For a matrix you have to use \(apply\), but for a data frame, can use \(lapply\) (returns a list) or \(sapply\) (simplified lapply, returns a vector). A classic example is **loading libraries**

`sapply(c("ggplot2", "reshape2"), require, character.only = T)`

```
## Loading required package: ggplot2
## Loading required package: reshape2
## ggplot2 reshape2
## TRUE TRUE
```

As already shown above, it is possible to **nest** multiple levels of \(sapply\) to use with functions with two (or more) arguments. For example can create a matrix with 10,000 elements blazingly fast:

```
set.seed(53)
n <- 10
sample <- rnorm (n, 32, 12)
mu <- seq (20, 60, length.out=100);
sd <- seq (9, 16, length.out=100);
loglik <- function(mu, sd) (sum(log(dnorm(sample, mu, sd))))
```

Below is the **nested** application of `sapply`

```
m <- sapply(mu, function(x) sapply(sd, function(y) loglik(x,y)))
dimnames(m) <- list(sd, mu) #str(m)
```

The above is a real example of MLE, and the brute force version (using loops) takes a considerable amount of time.

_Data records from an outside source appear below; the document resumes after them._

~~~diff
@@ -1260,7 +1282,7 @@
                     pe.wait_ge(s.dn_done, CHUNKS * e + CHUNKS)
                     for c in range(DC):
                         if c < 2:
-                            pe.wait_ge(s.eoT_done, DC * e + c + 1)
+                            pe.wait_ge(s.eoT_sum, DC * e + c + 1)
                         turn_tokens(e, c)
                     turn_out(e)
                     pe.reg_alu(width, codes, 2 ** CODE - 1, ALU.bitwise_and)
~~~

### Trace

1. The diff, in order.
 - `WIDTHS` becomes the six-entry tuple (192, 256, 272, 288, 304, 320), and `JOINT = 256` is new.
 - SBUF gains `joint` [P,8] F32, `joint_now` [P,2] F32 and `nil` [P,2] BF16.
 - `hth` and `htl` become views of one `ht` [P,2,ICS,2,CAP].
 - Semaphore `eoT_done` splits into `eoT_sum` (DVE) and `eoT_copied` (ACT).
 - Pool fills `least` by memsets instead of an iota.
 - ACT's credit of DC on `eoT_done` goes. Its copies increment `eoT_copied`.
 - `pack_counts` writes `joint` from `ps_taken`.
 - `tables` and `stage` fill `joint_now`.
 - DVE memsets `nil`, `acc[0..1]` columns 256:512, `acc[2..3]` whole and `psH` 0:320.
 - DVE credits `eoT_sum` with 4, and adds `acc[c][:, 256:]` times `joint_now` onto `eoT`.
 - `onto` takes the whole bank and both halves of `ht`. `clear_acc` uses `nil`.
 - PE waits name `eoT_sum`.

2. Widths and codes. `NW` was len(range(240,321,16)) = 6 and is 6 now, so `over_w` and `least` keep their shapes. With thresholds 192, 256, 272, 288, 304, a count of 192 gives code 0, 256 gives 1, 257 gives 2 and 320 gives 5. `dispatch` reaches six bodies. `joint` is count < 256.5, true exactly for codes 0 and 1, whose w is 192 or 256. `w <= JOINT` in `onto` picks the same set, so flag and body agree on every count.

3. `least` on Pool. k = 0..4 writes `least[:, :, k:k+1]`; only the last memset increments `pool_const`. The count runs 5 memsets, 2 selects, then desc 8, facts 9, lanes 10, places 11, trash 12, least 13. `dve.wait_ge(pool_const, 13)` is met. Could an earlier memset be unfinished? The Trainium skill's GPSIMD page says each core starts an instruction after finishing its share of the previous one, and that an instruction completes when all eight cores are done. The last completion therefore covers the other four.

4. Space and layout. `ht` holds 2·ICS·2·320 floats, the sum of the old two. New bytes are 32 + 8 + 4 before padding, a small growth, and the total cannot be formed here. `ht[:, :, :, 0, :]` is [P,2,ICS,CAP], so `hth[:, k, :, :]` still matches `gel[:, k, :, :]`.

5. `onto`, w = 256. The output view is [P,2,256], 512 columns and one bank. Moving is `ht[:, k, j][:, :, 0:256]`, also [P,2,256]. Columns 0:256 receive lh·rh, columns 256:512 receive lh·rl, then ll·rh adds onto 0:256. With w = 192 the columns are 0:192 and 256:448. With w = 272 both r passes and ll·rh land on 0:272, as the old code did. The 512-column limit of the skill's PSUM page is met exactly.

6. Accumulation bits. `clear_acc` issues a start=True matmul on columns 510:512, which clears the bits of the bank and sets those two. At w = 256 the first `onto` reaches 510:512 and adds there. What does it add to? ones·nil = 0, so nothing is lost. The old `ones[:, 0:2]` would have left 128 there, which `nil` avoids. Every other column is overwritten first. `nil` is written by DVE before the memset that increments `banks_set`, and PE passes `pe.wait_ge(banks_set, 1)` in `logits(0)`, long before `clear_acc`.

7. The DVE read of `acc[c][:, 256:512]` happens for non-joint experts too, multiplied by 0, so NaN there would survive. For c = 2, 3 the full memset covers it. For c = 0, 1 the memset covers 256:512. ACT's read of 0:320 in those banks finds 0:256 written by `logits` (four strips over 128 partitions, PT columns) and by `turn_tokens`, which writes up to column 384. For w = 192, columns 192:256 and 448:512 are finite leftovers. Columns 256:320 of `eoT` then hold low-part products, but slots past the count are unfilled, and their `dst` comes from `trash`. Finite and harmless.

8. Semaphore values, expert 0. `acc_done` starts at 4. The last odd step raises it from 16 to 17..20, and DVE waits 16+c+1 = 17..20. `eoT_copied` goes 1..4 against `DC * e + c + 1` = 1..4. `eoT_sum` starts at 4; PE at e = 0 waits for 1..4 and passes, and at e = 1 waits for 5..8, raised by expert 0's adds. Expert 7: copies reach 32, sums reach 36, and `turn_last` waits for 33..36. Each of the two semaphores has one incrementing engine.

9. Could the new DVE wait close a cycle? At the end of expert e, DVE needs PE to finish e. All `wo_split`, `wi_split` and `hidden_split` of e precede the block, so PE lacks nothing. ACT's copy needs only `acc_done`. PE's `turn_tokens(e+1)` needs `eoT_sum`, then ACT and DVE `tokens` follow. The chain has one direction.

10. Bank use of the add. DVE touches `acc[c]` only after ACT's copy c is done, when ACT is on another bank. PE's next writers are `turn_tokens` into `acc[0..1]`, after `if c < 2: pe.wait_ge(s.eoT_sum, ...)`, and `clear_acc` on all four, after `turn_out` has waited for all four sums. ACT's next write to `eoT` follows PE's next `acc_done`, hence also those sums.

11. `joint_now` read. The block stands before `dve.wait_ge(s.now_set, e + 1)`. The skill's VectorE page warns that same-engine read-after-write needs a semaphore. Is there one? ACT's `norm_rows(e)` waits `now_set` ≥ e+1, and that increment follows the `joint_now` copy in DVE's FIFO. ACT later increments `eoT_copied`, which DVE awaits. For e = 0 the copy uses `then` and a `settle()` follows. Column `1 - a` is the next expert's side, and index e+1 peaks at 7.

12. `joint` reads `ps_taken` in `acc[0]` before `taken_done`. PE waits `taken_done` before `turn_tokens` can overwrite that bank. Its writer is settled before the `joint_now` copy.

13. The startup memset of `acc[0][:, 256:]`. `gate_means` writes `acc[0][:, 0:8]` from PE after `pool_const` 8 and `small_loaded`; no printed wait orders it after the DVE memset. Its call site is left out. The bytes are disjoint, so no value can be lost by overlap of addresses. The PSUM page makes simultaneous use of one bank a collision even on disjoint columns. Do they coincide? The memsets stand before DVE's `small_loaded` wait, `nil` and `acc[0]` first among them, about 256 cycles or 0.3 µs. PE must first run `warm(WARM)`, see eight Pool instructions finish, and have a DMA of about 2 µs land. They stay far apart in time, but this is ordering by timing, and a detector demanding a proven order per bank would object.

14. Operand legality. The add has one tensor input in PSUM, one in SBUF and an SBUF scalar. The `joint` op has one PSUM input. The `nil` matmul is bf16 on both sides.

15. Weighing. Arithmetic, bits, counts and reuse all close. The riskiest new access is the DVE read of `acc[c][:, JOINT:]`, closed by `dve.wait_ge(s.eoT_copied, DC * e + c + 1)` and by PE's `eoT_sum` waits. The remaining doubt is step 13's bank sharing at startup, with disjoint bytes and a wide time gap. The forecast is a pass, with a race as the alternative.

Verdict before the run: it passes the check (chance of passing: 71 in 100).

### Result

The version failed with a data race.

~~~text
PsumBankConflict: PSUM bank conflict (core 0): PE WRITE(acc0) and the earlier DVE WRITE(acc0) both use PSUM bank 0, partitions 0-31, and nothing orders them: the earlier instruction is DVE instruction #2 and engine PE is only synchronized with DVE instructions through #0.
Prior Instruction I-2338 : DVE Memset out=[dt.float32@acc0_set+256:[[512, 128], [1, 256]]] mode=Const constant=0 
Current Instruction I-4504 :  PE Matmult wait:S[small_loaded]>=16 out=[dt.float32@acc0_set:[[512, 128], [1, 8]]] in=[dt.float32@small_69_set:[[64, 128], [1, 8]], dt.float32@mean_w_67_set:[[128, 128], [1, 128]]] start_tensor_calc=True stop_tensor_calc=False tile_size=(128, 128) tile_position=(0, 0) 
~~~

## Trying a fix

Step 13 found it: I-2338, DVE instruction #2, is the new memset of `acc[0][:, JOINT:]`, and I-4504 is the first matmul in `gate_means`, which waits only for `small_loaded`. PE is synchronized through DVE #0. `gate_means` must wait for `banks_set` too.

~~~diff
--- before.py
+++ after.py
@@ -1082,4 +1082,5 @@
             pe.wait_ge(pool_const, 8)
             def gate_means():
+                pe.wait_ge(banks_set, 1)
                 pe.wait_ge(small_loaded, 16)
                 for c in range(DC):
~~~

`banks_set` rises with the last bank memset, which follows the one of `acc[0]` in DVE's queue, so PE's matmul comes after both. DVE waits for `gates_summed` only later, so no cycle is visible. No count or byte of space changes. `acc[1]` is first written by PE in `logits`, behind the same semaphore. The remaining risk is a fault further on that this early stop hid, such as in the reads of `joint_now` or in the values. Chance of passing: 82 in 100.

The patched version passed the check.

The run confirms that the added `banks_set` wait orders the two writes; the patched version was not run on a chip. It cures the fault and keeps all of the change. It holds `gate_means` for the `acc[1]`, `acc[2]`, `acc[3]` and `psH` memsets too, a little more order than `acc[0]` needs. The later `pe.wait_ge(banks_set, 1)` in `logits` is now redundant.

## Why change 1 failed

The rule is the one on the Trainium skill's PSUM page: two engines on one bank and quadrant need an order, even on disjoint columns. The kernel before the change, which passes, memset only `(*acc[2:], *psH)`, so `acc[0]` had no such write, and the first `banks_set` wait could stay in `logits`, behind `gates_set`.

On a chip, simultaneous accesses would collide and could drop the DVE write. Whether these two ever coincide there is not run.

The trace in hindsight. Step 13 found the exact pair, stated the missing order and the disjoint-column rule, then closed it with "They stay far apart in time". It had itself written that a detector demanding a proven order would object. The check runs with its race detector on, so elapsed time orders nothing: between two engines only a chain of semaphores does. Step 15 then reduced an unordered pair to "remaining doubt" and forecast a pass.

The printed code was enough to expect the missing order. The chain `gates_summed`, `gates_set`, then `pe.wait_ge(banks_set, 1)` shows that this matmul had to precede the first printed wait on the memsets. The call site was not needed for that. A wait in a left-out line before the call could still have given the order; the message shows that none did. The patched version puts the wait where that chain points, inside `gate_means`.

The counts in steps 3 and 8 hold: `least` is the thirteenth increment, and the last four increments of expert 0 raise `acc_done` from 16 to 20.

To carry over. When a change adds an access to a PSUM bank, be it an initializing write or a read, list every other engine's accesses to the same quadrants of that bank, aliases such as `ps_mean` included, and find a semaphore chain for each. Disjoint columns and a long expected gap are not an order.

`mx <- which (m == max(m), arr.ind = T); max(m); mx`

```
## [1] -39.2222
## row col
## 12.2525252525253 47 31
```

`mu[mx[2]] #mle for mu`

`## [1] 32.12121`

`sd[mx[1]] #mle for sd`

`## [1] 12.25253`

`lapply`

can be used to convert a table of explanatory variables into a data frame (more to come on this subject). (Crawley p250)

With `sapply`

, any arg beyond the second will be passed to the function. This example is useful if you have many variables and want to find their correlation:

`#cors <- sapply(df, cor, y=b); cors # call the function cor for every column. `

# \(mapply\)

This version applies to non-vectorized functions, that accept multiple arguments. Although many R functions are vectorized, some are not, including user generated functions. You can use `MoreArgs = list(arg1=sd)`

# \(tapply\)

It is very helpful to vectorize functions. Its syntax is \(tapply (x, INDEX, FUN, …)\) where INDEX is a grouping factor that is coerced to a factor (if not already one). You can do **counts** (using the function *length*), means, etc across datasets by factors with **exceptionally efficient** code (see Section 6.4 in Introduction to Scientific Programming and Simulation Using R. Very neat!

# \(by\)

This function is closely related to \(tapply\) in that \(by\) allows one to apply a function to a group of rows by selecting a grouping factor. The syntax is \(by(dataframe, groupingfactor, function)\). See Section 6.6 in The R Cookbook.

The advantage of \(by\) over \(tapply\) is that it returns a special list that has a print method, but accessing individual elements is less convenient (section 8.2 of Data Manipulation with R).